Tristan delved deeper into the canyon to seek some answers. He kept his right hand along the southern wall as a guide, pausing now and then to listen for his companions. It took several minutes before he heard a muffled yell in the void along with the panicked bleating of camels. The others must have been separated in their haste to escape the storm and were now trying to regroup. With the limited visibility they had probably just lost sight of one another and wandered up side canyons to wait for better conditions. There was some solace to be found in that simple explanation, even when his mind tried to suggest the worst. Hassan and Kevin would have attempted to keep the expedition together, unless they too had gotten lost. In which case he had better try and catch up and get them organized before more people wandered off.
When he went to step forward his foot tangled on something solid, yet yielding, sending him sprawling face first onto the sand. He spit sand out of his mouth as he rolled over onto his back to catch his breath. Massive stone walls on either side of him stretched hundreds of feet into shadow. The near stygian darkness was almost like being in a cave, so it was no wonder he did not even see what had tripped him.

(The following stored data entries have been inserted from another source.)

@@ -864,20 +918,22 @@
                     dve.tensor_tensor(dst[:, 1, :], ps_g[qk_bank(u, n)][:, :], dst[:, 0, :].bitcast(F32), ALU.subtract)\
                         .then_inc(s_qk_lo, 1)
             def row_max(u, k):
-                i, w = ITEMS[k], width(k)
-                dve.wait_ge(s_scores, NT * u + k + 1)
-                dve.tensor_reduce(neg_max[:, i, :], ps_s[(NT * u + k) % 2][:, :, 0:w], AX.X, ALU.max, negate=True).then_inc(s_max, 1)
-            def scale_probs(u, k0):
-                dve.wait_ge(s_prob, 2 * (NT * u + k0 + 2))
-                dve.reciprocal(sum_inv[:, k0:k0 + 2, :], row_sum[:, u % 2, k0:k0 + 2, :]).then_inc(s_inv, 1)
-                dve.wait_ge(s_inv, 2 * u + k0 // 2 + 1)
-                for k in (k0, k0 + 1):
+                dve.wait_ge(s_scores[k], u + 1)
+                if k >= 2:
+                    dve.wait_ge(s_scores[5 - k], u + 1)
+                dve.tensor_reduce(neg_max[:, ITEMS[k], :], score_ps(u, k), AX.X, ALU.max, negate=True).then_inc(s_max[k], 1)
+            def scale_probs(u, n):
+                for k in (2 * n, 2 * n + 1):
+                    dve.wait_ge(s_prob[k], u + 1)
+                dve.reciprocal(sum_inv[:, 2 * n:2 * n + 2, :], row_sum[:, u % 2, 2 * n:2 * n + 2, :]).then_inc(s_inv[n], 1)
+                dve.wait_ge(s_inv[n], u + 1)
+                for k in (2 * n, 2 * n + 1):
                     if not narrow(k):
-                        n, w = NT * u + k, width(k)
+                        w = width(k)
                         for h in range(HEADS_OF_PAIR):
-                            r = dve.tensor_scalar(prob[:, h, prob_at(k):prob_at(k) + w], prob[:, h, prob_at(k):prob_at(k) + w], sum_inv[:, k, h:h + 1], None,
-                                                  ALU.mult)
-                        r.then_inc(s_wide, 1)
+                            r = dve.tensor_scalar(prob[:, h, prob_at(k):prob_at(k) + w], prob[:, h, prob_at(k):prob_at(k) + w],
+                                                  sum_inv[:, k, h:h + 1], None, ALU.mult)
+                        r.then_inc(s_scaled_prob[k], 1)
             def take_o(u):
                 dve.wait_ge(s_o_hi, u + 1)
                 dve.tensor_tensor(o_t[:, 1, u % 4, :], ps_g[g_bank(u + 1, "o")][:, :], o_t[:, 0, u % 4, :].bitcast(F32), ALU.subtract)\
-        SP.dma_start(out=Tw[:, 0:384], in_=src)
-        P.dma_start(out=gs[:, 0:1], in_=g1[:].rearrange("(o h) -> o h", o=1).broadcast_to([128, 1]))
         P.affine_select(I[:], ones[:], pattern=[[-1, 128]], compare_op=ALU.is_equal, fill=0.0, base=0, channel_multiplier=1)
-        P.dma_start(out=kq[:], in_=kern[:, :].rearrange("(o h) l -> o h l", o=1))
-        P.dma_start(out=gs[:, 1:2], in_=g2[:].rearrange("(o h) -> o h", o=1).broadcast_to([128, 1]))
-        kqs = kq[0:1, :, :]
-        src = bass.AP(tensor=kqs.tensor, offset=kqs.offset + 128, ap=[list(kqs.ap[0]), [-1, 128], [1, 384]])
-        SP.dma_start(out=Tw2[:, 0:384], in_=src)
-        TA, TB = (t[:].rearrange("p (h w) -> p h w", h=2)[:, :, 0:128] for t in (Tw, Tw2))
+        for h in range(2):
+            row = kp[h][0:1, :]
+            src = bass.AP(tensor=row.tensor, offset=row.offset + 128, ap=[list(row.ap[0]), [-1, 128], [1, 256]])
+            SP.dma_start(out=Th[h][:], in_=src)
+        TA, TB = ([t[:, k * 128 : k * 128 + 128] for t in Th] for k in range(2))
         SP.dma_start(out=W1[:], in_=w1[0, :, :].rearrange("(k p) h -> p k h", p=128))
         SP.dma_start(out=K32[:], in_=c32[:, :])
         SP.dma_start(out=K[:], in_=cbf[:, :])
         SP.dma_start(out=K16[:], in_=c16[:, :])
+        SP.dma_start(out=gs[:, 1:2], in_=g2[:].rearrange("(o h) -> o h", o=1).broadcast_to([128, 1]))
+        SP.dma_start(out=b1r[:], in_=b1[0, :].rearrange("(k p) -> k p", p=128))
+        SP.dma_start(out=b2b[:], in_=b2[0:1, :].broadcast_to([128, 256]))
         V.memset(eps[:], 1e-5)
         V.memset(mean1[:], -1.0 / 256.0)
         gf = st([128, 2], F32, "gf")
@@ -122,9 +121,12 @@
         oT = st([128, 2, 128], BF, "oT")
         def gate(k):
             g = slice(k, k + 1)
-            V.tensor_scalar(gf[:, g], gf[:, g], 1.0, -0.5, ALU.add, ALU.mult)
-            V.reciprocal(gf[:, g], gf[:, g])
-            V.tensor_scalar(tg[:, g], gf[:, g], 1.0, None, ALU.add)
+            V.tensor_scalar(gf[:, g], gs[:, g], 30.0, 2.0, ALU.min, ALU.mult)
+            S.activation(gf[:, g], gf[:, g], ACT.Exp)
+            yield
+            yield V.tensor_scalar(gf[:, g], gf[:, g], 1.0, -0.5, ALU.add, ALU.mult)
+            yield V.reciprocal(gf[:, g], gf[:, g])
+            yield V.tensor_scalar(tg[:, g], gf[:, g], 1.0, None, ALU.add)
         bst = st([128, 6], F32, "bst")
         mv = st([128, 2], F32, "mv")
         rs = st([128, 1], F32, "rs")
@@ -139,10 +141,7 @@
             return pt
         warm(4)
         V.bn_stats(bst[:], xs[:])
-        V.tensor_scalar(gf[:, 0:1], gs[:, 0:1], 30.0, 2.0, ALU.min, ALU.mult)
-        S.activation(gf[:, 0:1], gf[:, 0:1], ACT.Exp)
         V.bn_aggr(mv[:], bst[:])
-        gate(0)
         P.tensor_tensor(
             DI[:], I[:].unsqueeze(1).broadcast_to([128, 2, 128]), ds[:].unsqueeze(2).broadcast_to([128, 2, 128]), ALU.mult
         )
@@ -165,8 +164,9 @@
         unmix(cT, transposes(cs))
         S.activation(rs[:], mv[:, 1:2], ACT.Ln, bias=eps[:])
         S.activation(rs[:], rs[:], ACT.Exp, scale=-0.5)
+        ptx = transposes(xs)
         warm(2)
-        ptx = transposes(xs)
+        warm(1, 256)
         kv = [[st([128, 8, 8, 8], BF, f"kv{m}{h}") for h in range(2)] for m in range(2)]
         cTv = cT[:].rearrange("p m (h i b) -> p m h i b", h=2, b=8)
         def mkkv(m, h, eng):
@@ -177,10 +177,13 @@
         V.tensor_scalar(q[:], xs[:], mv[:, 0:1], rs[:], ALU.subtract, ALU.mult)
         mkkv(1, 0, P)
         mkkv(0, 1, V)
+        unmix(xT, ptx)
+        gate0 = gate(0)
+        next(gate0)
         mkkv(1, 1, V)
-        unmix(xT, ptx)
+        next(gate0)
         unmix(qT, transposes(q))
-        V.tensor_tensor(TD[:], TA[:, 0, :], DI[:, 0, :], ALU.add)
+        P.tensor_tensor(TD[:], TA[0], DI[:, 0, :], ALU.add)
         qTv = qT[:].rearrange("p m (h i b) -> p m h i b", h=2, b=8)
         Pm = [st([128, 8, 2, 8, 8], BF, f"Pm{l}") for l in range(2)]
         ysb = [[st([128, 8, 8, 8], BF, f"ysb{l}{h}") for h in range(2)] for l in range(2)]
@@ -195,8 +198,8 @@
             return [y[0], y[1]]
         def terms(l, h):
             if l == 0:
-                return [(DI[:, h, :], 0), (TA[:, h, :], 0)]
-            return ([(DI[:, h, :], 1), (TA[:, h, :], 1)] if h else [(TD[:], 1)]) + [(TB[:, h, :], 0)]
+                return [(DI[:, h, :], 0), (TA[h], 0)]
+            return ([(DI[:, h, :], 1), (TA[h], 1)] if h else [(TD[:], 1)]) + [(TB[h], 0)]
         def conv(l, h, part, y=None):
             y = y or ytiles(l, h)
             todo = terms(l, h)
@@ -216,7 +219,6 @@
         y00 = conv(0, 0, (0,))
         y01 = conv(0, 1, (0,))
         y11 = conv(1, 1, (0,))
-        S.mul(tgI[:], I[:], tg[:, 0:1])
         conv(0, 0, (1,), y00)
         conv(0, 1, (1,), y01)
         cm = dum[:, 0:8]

In his haste to find the others, Tristan had forgotten that he had a flashlight in his bag. He laughed at his own foolishness and fished the flashlight out and clicked it on, illuminating the darkness with the crisp white LED light. He swung the beam back to where he tripped and the laughter died in his throat. Through the motes of sand and dust he saw it. A body.
The grisly ruin of a human body, the sand around churned up and soaked with blood.
“Jesus Christ!” Fear and panic rose in his gut as Tristan crawled over to see who the poor bloke was. He turned the body over revealing a series of massive lacerations extending from the tattered remnants of Hassan's throat to the grotesquery of his chest. A wave of nausea threatened to overwhelm him. He looked away and closed his eyes, driving down the fear, knowing he couldn’t stop now.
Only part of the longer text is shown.